King of Kings (27 February 1995 - 23 February 2015) was an Irish Thoroughbred racehorse and sire. In a career that lasted from May 1997 to June 1998 he ran seven times and won five races. After establishing himself as one of the leading colts of his generation in Ireland as a two-year-old, when his wins included the Group One National Stakes, he recorded his most important win when he travelled to England to win the 2000 Guineas on his first start of 1998. After a disappointing run in The Derby he was retired to stud. He died in South Africa at the age of twenty.

==Background==
King of Kings, a bay horse with a white star and three white feet was bred in Ireland by J. T. Jones & Ron Con Ltd. He was sired by the fourteen times Champion sire Sadler's Wells out of the mare Zummerudd. As a weanling, King of Kings was consigned by the Barronstown Stud to the Tattersalls sales in December 1995 where he was bought for 250,000 guineas by the bloodstock agent Dermot "Demi" O'Byrne on behalf of John Magnier's Coolmore organisation. Like many of Coolmore's horses, King of Kings' ownership details were altered from race to race: he was listed as the property of either Magnier's wife Susan, or a partnership of Susan Magnier and Michael Tabor.

==Racing career==

===1997: two-year-old season===
King of Kings raced five times at the Curragh as a two-year-old: in each race he was ridden by Christy Roche and started odds-on favourite. He began his career in a six furlong Maiden race in June, which he won by eight lengths at odds of 2/7. A month later he was moved up to Group Three class for the Railway Stakes over the same course and distance and won easily by a length from Danyross after taking the lead a furlong from the finish. He started 30/100 favourite for the Anglesey Stakes in July but was beaten a short-head by the filly Lady Alexander, having been "tenderly handled" by Roche in the closing stages. In August he was moved up in distance for the seven furlong Tyros Stakes in which he conceded weight to four opponents and won "comfortably" from the British-trained colt Sharp Play, despite drifting to the right in the closing stages. On his final start of the season, King of Kings ran in Ireland's most prestigious two-year-old race, the Group One National Stakes over one mile. Settled by Roche in the early stages, he was moved forward to take the lead a furlong from the finish and won by three quarters of a length from his stable companion Celtic Cavalier. He sustained a knee injury during the race and did not run again in 1997.

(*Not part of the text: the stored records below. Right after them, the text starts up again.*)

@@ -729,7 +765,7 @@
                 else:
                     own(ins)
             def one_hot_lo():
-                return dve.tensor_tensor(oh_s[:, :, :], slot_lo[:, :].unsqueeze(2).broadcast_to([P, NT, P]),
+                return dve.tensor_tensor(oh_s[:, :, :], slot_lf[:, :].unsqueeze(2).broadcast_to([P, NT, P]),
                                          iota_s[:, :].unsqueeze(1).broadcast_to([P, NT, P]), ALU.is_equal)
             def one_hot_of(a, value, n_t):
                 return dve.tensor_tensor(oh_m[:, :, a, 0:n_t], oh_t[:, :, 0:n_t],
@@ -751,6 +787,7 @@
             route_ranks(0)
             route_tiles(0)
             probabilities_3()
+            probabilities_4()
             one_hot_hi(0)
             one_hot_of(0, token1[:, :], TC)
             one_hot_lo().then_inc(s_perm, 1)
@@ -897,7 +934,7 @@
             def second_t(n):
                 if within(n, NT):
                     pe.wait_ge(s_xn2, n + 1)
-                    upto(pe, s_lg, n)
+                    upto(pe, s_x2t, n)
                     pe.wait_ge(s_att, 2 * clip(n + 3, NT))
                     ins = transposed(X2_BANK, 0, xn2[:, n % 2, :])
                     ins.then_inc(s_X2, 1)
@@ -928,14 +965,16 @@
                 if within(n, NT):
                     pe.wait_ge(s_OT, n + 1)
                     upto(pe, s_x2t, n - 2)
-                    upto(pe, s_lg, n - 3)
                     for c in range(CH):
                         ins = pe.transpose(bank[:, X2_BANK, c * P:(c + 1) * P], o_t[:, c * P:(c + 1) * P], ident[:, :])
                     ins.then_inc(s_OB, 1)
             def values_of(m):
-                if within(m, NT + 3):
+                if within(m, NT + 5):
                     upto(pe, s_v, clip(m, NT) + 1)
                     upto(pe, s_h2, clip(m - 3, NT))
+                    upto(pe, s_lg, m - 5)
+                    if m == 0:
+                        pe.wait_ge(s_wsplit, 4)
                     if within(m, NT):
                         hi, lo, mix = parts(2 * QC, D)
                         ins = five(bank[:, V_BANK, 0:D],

King of Kings had won four of his five races, but his performances had not lived up to his home reputation and his temperament had been questioned. There were also doubts about the value of his form – none of his rivals in the National Stakes had won a Group race – and he was not highly rated by the international handicappers. Roche, however, described King of Kings as "the best two-year-old I've ever ridden."

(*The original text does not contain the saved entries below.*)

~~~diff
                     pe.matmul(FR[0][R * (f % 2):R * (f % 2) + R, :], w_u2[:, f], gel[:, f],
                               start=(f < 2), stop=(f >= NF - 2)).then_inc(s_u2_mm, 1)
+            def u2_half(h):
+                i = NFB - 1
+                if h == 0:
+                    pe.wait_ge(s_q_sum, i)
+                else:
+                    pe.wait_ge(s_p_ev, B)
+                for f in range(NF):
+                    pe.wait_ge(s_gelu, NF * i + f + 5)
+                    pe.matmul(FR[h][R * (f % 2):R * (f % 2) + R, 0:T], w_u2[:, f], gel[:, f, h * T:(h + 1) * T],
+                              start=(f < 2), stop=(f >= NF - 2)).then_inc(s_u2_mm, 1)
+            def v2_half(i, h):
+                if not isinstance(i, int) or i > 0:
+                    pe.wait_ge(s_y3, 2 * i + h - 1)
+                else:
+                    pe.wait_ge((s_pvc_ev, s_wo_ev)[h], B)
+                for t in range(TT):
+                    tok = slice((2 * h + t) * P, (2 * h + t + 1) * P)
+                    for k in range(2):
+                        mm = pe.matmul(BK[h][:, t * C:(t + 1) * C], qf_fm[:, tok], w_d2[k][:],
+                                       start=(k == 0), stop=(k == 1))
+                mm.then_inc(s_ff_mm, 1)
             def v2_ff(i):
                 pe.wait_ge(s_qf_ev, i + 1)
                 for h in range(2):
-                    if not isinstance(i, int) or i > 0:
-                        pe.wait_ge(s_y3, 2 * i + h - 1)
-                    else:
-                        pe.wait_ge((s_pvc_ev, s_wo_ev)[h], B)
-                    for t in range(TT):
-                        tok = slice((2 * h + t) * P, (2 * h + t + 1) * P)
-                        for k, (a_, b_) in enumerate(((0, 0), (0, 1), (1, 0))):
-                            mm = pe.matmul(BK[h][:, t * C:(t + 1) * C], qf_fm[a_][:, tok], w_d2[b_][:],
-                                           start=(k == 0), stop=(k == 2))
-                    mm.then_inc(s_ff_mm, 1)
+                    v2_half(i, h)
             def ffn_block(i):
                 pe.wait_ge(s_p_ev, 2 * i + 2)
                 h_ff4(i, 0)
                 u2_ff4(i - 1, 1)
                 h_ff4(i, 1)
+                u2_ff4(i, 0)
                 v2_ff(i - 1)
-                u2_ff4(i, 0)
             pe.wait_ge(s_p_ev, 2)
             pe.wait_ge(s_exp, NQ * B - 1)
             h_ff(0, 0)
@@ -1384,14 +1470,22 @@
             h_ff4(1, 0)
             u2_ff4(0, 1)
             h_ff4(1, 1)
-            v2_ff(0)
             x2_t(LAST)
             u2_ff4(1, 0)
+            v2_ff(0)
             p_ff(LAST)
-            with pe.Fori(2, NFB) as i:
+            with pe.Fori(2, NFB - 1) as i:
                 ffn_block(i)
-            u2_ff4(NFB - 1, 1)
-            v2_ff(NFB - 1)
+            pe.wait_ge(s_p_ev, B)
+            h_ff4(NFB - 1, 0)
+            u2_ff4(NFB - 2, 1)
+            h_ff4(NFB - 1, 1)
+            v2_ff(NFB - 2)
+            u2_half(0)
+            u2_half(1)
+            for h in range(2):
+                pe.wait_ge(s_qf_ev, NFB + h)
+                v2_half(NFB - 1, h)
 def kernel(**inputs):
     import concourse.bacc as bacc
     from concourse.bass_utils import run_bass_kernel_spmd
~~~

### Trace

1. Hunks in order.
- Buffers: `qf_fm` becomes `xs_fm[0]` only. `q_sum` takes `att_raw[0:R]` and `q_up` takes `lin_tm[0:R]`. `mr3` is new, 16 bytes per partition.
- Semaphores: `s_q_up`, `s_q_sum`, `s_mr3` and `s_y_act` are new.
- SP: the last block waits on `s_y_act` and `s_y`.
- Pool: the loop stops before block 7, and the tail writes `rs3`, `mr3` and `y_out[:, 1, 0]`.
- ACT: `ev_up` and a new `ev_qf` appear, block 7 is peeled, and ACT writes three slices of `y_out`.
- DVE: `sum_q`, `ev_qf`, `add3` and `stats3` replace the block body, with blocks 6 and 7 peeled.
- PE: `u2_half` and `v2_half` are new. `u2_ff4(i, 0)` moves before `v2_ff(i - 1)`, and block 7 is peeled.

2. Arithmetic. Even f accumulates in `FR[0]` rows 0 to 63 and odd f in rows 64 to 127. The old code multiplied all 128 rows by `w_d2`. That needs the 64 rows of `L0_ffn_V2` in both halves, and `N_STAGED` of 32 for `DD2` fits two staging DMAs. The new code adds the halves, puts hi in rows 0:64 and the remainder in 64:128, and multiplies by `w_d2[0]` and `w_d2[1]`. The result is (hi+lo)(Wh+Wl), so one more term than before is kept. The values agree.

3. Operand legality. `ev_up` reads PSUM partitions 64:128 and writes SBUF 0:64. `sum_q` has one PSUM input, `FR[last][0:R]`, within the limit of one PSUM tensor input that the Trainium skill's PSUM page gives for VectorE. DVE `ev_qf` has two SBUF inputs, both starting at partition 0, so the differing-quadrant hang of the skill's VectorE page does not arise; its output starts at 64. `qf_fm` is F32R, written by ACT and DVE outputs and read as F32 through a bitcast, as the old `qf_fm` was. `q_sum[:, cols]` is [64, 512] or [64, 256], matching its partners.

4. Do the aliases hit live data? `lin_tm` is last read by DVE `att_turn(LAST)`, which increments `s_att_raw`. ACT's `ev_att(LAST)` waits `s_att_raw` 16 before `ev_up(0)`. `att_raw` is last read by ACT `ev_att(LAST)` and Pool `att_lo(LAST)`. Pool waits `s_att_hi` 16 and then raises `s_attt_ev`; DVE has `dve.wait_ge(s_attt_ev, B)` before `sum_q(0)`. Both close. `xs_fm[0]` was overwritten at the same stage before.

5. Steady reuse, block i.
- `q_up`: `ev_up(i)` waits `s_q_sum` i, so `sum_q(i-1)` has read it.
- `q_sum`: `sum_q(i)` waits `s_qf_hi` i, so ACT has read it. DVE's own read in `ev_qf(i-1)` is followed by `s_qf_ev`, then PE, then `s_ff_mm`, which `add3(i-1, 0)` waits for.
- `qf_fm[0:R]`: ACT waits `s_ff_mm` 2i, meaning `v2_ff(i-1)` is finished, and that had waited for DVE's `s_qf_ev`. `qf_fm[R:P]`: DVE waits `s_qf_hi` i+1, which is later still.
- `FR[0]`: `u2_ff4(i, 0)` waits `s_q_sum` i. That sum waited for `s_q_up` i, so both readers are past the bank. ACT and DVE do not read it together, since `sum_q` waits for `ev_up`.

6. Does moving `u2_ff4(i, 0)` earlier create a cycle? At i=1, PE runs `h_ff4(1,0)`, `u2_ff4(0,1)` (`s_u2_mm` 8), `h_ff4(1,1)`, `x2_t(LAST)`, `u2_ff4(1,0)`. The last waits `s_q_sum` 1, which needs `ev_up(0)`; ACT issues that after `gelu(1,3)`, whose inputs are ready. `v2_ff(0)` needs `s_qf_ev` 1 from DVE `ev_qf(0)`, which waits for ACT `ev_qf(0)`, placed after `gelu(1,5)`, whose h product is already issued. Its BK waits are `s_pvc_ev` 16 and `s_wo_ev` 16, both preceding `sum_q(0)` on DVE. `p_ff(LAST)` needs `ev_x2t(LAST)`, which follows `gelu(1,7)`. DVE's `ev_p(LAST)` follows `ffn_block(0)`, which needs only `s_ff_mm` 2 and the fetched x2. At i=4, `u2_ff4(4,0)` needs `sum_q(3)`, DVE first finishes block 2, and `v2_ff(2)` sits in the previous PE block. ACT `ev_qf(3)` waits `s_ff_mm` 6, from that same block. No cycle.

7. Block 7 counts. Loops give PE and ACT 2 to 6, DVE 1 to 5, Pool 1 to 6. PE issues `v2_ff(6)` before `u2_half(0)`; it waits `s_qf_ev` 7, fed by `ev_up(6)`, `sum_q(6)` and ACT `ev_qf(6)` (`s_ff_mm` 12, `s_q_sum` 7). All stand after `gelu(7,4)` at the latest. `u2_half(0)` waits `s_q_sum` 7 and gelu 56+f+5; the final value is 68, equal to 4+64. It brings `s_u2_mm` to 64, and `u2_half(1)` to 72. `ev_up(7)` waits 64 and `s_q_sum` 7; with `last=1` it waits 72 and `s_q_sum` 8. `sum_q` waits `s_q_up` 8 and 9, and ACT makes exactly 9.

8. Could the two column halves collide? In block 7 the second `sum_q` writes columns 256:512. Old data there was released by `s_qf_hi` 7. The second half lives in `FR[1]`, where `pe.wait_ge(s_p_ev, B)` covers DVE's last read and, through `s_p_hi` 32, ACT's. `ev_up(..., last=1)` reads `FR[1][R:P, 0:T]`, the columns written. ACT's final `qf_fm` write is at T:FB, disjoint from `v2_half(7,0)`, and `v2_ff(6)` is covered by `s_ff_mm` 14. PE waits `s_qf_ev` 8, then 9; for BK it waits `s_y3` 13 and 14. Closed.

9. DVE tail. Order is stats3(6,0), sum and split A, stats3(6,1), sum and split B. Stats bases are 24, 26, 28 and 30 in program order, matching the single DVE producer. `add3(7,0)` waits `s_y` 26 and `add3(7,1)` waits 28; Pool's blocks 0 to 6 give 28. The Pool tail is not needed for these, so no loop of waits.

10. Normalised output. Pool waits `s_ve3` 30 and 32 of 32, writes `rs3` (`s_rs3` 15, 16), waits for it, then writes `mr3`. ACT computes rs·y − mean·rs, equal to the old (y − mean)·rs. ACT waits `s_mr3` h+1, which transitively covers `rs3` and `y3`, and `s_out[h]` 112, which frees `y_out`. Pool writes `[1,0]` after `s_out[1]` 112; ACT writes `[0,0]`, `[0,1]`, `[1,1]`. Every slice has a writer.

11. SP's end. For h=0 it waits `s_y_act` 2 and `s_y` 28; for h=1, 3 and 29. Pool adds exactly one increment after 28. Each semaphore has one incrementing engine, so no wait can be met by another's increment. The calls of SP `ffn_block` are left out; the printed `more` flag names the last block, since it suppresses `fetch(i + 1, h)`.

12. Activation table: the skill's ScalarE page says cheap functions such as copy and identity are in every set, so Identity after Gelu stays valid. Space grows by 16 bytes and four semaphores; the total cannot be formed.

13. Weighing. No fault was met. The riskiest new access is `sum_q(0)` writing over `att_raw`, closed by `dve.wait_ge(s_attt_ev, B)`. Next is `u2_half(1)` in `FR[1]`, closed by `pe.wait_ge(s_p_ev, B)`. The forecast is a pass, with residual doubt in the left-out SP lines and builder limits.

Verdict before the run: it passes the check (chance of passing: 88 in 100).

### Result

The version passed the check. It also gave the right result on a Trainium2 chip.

===1998: three-year-old season===
On King of Kings' three-year-old debut he traveled away from the Curragh for the first time as he was sent to England for the 2000 Guineas at Newmarket on 2 May. The European Champion Two-Year-Old Xaar was made favourite at 10/11, with King of Kings, ridden by Mick Kinane the second choice in the betting on 7/2 and the Gran Criterium winner Lend a Hand the only other colt to be seriously supported at odds of 8/1. Kinane restrained King of Kings in the early stages as the running was made by Tamarisk before producing his mount with a sustained run down the centre of the course. Lend a Hand went to the front two furlongs from the finish but was immediately challenged by King of Kings who took the lead and ran on strongly to win by one and a quarter lengths. Border Arrow finished strongly to take third ahead of Xaar.

Following race O'Brien commented on the horse's growing maturity by saying that "he was a child last year, but is a man now". Addressing issues regarding the colt's attitude and style of racing, Kinane offered the opinion that "there is nothing wrong with his courage. He is just a bit of a showman."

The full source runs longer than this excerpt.